▶ [Task] Pull every line with "LEFT" from the data below and copy it.
··· Data to examine ···
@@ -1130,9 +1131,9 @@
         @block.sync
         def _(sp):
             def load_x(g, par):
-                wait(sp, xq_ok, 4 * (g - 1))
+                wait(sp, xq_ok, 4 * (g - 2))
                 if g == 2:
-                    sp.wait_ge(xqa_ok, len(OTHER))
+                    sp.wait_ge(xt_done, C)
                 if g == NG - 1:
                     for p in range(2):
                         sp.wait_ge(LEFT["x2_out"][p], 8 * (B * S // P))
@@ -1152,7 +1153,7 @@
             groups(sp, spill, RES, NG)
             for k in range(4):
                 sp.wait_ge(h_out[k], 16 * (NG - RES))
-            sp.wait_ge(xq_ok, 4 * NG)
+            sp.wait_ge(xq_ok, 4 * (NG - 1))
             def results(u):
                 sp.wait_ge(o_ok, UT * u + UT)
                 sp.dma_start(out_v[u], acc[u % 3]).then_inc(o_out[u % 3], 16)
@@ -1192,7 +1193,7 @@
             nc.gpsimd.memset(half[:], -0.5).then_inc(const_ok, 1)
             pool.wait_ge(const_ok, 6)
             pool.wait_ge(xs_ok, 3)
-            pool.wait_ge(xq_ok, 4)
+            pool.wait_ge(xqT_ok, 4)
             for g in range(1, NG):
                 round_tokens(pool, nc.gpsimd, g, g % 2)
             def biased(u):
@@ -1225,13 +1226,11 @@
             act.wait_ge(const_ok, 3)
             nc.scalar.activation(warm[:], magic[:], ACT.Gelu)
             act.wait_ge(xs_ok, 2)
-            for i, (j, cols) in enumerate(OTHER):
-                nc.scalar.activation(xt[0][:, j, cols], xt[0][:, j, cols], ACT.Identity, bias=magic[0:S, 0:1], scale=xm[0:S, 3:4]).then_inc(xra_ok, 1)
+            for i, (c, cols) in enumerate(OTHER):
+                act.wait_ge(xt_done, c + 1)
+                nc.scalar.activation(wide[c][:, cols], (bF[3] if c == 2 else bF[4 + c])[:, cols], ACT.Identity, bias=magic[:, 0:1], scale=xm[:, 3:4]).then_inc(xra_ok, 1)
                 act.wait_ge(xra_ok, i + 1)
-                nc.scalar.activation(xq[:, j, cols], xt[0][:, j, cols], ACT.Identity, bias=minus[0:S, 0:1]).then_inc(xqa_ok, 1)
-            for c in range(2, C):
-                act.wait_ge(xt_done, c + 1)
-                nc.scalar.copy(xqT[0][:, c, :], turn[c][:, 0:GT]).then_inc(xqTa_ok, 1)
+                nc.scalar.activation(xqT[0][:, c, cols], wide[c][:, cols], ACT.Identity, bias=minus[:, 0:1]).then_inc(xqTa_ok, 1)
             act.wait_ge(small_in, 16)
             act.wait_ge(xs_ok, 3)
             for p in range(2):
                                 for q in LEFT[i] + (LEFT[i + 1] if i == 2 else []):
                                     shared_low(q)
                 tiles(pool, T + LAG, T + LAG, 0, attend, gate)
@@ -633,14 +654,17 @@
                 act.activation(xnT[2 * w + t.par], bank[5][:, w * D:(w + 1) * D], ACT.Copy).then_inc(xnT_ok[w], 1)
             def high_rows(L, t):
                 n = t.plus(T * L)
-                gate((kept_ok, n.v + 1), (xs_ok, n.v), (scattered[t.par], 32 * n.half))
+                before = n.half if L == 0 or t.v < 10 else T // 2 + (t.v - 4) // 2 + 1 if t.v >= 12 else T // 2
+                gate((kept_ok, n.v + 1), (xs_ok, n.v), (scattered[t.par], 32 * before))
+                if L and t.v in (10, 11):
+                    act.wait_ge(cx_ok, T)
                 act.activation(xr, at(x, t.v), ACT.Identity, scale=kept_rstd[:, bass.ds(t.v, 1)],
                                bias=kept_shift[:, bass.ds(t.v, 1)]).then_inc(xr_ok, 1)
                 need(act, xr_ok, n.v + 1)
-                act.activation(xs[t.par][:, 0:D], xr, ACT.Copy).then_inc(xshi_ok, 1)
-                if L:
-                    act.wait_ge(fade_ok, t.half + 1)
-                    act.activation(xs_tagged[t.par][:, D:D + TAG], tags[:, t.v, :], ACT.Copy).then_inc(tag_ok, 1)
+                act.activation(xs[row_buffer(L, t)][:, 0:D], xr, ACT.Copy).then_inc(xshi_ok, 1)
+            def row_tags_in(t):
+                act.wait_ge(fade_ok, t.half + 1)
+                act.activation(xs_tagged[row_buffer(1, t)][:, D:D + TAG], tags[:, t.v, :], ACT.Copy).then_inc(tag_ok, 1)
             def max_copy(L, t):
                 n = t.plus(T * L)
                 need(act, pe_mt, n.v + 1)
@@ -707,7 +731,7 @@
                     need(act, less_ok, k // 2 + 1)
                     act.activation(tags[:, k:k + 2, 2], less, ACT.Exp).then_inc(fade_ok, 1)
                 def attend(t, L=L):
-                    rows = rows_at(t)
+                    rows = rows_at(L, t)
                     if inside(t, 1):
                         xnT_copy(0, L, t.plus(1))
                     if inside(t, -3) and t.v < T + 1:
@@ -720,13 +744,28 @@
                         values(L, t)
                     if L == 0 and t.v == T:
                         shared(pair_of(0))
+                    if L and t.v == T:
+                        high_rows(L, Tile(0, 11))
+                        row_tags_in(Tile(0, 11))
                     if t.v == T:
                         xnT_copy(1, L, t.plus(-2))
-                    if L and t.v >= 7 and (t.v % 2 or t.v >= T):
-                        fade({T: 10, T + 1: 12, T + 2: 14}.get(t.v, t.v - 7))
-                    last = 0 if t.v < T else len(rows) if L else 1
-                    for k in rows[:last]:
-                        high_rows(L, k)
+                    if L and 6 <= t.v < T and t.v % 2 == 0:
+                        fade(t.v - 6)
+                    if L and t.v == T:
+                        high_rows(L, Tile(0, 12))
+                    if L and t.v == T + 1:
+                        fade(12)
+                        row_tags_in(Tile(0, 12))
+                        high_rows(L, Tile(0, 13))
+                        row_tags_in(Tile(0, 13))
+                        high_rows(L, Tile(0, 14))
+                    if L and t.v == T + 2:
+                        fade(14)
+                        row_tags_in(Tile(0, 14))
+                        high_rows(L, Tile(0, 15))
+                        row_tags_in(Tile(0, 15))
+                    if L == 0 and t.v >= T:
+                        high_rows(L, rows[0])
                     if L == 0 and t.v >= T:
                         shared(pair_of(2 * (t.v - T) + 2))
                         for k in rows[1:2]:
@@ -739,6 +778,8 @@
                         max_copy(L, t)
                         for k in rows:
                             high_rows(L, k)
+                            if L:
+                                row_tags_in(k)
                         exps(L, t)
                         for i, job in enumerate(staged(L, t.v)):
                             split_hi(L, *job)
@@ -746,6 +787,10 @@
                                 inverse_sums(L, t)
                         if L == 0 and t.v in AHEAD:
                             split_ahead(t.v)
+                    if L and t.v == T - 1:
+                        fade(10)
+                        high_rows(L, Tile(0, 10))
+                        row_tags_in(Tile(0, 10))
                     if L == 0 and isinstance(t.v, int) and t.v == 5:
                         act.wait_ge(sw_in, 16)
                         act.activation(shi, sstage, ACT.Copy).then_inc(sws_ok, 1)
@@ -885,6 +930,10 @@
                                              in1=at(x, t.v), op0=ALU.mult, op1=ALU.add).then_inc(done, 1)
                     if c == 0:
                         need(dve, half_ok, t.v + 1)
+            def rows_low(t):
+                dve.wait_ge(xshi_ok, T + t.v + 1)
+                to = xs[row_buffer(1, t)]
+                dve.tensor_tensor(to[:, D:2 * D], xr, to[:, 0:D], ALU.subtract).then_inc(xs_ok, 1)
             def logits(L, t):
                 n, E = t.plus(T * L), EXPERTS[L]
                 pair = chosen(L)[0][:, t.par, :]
···
▶ [Exercise response]
                         sp.wait_ge(LEFT["x2_out"][p], 8 * (B * S // P))
                                 for q in LEFT[i] + (LEFT[i + 1] if i == 2 else []):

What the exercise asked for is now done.